On Fri, Jun 17, 2016@12:37:18AM +0300, Sagi Grimberg wrote:
>> to false because the queue is on the local list, and now we have thread 1
>> and 2 racing for disconnecting the queue.
>
> But the list removal and list_empty evaluation is still under a mutex,
> isn't that sufficient to avoid the race?

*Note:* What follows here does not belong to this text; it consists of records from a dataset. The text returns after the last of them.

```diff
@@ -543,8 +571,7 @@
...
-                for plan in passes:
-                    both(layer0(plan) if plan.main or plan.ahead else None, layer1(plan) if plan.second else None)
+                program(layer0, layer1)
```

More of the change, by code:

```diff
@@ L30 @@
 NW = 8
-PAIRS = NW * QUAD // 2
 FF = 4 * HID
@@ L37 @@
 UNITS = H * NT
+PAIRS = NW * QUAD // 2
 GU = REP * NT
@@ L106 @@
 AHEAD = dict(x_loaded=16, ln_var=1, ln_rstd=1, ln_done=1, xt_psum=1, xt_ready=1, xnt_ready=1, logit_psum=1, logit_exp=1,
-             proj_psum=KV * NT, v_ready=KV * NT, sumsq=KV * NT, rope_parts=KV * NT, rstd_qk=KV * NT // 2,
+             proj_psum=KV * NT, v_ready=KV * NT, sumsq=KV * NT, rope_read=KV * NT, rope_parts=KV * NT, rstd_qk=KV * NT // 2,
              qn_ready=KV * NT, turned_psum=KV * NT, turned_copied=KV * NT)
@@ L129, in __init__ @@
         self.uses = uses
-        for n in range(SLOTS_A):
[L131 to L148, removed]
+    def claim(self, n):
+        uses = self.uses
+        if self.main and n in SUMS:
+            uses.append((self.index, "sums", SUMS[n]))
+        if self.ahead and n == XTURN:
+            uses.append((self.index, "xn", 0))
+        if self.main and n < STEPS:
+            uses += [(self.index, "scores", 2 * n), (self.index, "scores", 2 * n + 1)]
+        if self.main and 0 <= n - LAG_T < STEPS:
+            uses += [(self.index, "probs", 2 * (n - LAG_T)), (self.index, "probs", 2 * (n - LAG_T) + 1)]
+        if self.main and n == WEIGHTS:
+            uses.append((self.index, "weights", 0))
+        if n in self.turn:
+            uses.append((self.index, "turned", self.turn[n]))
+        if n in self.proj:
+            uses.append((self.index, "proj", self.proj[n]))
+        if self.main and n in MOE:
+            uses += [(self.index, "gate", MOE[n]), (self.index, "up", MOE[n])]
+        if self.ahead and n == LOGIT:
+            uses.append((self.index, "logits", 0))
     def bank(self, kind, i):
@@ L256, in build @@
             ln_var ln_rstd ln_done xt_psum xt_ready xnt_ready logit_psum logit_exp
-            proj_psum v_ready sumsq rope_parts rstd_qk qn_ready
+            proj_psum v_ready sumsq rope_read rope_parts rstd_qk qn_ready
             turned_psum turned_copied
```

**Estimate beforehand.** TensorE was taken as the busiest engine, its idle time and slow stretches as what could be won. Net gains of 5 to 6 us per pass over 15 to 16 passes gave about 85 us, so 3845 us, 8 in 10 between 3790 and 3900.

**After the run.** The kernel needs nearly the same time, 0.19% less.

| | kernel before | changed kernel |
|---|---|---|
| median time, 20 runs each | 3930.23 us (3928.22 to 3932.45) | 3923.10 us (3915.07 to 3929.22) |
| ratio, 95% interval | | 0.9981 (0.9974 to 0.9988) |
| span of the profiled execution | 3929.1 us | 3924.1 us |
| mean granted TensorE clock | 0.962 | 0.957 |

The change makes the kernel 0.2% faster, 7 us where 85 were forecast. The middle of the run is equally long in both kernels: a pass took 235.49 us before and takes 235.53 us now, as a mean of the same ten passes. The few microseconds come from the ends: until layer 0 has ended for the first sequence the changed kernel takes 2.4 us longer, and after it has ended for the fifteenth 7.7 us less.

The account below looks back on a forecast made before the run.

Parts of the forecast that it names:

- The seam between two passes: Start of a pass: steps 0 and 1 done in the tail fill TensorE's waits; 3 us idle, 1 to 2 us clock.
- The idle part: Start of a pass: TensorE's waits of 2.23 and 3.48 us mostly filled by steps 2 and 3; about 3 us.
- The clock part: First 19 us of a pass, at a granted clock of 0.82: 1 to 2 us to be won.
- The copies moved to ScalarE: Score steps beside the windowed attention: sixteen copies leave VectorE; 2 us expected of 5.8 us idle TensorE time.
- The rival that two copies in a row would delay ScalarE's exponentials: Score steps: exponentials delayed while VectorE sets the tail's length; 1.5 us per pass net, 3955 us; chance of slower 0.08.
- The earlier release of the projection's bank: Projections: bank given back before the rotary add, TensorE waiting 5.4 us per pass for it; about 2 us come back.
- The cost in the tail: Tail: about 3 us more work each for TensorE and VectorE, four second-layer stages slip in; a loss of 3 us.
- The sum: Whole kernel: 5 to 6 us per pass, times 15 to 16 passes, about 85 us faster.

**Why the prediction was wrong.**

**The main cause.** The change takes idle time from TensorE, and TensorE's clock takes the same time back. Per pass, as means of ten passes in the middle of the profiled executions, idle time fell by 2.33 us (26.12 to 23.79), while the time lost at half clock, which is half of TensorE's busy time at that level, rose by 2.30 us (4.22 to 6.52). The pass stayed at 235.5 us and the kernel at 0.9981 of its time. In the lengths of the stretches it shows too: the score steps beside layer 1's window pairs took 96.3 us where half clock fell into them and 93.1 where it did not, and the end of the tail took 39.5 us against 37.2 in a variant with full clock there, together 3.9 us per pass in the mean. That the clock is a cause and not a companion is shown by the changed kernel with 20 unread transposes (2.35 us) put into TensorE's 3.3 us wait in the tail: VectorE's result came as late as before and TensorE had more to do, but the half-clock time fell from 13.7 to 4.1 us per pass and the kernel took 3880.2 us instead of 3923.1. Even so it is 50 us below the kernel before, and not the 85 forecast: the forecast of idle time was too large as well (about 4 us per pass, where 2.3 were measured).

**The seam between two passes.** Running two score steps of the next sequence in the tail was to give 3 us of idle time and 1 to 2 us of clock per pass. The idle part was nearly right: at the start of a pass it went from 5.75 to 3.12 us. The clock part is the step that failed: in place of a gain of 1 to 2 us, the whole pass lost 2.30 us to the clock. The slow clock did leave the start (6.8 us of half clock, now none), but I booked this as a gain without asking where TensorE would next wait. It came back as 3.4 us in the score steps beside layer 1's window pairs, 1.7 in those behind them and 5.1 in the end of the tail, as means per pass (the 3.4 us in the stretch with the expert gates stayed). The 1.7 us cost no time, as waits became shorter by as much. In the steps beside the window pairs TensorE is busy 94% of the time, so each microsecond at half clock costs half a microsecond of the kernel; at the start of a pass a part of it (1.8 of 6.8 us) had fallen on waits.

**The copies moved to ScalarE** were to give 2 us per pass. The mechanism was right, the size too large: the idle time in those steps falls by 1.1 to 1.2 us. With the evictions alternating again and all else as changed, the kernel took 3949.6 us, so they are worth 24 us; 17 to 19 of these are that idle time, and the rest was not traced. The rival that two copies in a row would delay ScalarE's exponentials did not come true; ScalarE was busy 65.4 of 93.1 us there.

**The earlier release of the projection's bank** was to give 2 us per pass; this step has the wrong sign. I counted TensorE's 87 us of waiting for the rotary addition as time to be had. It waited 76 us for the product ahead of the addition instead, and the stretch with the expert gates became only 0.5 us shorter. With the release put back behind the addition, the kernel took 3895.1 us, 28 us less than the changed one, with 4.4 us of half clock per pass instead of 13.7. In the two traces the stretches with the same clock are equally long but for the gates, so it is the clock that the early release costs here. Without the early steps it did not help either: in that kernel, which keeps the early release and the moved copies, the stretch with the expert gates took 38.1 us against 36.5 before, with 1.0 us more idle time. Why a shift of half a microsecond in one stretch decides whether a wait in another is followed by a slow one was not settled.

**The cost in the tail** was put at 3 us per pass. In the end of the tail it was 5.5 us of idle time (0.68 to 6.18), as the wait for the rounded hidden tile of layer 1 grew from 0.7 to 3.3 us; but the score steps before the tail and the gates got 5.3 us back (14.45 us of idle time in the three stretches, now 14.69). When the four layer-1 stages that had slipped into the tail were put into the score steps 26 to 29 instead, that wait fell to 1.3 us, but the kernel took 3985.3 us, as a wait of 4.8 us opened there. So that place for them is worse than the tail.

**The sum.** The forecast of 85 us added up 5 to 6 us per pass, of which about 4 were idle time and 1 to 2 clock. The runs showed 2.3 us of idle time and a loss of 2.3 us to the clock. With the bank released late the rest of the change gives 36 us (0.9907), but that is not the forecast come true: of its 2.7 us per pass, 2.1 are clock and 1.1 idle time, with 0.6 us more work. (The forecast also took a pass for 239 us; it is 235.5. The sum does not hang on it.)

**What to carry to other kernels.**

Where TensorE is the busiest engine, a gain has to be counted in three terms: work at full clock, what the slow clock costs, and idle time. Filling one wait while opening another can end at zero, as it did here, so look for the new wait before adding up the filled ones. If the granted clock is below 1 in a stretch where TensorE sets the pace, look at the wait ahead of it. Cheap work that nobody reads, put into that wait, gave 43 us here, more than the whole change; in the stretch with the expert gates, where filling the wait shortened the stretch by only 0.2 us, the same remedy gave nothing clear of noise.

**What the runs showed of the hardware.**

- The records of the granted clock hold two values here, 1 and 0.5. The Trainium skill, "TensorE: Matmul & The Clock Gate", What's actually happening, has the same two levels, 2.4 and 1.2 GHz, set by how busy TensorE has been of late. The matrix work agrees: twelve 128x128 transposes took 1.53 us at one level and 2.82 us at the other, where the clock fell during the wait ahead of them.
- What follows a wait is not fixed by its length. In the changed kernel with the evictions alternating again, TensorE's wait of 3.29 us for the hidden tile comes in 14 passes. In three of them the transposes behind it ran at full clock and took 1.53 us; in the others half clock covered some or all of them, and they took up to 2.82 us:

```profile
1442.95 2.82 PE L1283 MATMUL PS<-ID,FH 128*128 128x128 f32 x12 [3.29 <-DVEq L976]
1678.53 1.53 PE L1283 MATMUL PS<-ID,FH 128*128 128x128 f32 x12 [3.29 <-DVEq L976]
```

If only once side takes the lock it's not very helpful.  We can
execute nvmet_rdma_queue_disconnect from the CM handler at the
same time that the queue is on the to be removed list, which creates
two issues: a) we manipulate local del_list without any knowledge
of the thread calling nvmet_rdma_delete_ctrl, leading to potential
list corruption, and b) we can call into __nvmet_rdma_queue_disconnect
concurrently.  As you pointed out we still have the per-queue
state_lock inside __nvmet_rdma_queue_disconnect so b) probably
is harmless at the moment as long as the queue hasn't been freed
yet by one of the racing threads, which is fairly unlikely.

Either way - using list_empty to check if something is still alive due
to being linked in a list and using a local dispose list simply don't
mix.  Both are useful patterns on their own, but should not be mixed.